This is part 2 of a series that started here.
First, a quick correction: I claimed that Lisp macros didn't have the ability change the basic syntax of Lisp. I believed that because I hadn't yet learned about "read" macros. Using "read" macros in Lisp you can indeed adjust some pretty basic syntax rules. That can't be done in JaM yet, but it's something that can probably be added in later.
So let's look more closely at the first stages of what JaM does.

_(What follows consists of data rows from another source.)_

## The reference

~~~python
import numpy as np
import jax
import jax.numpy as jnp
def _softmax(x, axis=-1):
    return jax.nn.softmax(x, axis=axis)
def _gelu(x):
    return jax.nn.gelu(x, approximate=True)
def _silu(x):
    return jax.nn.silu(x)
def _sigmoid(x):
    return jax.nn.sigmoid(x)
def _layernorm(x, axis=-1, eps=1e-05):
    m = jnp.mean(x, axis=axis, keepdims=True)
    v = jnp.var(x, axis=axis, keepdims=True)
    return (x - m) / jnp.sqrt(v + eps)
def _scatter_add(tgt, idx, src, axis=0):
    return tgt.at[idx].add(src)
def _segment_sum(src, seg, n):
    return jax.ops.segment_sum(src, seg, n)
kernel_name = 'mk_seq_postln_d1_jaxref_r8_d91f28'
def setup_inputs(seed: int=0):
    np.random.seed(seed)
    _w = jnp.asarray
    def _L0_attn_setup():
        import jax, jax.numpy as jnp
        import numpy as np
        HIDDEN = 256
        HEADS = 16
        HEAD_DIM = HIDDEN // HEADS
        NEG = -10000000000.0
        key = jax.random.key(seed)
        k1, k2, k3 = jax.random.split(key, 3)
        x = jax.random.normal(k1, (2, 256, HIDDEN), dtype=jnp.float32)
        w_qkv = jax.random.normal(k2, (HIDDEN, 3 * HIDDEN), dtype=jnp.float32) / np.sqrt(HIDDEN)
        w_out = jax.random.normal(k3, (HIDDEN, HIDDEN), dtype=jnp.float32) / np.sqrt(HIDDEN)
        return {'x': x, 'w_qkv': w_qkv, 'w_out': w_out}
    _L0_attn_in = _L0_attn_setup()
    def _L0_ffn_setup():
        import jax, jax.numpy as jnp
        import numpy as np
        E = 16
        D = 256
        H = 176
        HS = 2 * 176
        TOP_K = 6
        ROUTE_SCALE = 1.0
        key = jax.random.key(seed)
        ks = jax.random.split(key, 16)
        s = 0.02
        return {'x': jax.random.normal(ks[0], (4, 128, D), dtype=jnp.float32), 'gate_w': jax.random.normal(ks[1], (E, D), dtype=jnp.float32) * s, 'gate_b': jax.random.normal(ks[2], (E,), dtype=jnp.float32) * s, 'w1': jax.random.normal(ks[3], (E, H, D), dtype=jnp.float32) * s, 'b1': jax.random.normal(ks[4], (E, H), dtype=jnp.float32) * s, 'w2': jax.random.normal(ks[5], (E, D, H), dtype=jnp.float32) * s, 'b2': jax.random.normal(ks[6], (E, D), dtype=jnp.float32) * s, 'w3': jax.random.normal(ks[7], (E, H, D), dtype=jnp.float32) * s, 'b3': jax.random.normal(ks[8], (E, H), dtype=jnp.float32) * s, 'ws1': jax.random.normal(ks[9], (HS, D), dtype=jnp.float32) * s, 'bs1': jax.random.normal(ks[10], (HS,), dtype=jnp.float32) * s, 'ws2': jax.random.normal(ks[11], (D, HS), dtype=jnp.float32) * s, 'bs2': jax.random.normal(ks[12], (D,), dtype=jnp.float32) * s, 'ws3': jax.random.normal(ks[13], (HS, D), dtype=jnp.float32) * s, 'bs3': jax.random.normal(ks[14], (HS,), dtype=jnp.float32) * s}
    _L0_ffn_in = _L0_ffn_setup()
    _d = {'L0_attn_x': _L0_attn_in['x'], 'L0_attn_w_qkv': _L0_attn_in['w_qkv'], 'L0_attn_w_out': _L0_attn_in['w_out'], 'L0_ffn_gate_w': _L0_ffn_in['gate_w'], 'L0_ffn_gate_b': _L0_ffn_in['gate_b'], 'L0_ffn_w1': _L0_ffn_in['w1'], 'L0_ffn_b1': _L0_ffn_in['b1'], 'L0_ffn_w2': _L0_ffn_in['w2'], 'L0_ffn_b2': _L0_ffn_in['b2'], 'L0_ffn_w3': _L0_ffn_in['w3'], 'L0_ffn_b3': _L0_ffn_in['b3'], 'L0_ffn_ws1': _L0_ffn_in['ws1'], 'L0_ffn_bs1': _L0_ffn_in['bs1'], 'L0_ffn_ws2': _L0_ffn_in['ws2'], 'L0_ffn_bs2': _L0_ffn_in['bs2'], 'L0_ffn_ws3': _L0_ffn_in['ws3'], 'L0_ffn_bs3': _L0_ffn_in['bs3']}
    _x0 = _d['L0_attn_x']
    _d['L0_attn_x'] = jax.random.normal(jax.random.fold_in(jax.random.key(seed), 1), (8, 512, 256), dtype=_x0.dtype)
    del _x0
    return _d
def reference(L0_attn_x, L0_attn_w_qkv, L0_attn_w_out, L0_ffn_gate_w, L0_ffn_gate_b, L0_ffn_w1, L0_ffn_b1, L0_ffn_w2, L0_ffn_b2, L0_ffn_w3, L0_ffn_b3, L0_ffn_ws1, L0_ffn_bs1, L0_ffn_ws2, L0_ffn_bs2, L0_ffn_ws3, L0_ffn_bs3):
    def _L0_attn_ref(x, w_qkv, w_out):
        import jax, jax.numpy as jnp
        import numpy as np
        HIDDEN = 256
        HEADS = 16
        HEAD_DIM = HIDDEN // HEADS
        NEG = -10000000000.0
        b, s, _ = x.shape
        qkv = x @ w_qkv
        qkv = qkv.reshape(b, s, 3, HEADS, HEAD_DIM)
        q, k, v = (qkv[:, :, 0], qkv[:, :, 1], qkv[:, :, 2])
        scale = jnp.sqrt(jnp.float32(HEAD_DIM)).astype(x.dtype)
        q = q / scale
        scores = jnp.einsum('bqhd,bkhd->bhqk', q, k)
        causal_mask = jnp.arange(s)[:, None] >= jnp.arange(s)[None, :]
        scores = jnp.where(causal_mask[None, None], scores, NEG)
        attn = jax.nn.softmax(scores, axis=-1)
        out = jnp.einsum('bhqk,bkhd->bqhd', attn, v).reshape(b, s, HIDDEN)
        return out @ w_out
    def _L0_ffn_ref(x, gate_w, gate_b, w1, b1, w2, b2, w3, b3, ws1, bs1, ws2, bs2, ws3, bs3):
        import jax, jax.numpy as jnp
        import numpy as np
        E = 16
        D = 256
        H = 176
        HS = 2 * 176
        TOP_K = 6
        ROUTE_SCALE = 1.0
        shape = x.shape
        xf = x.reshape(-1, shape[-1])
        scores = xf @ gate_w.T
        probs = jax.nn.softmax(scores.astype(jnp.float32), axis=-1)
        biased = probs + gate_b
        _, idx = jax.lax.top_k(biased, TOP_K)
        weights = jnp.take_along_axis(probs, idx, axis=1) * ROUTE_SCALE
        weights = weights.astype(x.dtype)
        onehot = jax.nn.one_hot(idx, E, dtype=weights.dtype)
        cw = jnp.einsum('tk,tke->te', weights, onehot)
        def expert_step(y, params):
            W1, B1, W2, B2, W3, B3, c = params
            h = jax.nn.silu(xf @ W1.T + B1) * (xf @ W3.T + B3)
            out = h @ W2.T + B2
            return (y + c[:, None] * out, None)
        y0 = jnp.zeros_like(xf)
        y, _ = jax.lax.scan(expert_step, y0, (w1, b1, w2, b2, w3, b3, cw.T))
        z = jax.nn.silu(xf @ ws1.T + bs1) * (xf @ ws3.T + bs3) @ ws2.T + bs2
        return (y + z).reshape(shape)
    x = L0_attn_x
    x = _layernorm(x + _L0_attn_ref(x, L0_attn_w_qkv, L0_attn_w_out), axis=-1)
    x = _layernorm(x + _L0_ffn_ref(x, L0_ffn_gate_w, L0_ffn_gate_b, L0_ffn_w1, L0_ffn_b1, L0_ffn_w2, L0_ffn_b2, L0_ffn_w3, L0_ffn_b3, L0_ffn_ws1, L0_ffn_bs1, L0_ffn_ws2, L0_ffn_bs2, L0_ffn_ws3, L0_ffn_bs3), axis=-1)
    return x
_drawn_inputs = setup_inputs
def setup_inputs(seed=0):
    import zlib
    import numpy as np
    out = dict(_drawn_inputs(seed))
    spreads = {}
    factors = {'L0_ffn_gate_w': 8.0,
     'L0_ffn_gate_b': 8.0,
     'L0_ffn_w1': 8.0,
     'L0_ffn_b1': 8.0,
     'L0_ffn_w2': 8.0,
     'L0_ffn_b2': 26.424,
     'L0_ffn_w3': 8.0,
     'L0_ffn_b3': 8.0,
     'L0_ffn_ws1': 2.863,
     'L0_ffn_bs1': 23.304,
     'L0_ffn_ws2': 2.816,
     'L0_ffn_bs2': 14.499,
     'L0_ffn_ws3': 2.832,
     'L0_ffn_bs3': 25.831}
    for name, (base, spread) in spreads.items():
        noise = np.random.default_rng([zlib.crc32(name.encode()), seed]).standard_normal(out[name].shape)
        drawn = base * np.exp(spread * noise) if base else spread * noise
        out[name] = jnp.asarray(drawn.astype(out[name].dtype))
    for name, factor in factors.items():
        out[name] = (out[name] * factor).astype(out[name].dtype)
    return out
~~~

As stated previously, JaM.include("foo.js")
fetches a
JavaScript source file as text. It then passes that text to
JaM.eval( ... )
. The eval
function does a
lexical analysis of the text (currently using code from JSLint) to generate a
JavaScript array of token objects.
A JaM token object is basically just a JSLint token object. For each word read from the JavaScript source, it contains the word itself, the line number and column where it was seen, and other bits of meta-data. Here's a couple of examples:
{ value: "function", line: 99, character: 16, reserved: true, identifier: true } |
{ value: "'bar'", line: 134, character: 32, type: '(string)' } |
I'm not sure if all this will be needed or useful in the long run, but JSLint produces it, and I have no good reason to throw any of it away. So far the "value" has been the only part that is has regularly been useful in the macros I've written.
Next, eval
uses a few simple grouping rules to generate a
tree of nested arrays of token objects. For example, the JavaScript
expression "alert('hi!');" would be translated into the following
tree:
[ { value: "alert", ... }, [ { value: "(", ... } [ [ { value: "'hi!'", ... } ] ], { value: ")", ... } ], { value: ";", ... } ]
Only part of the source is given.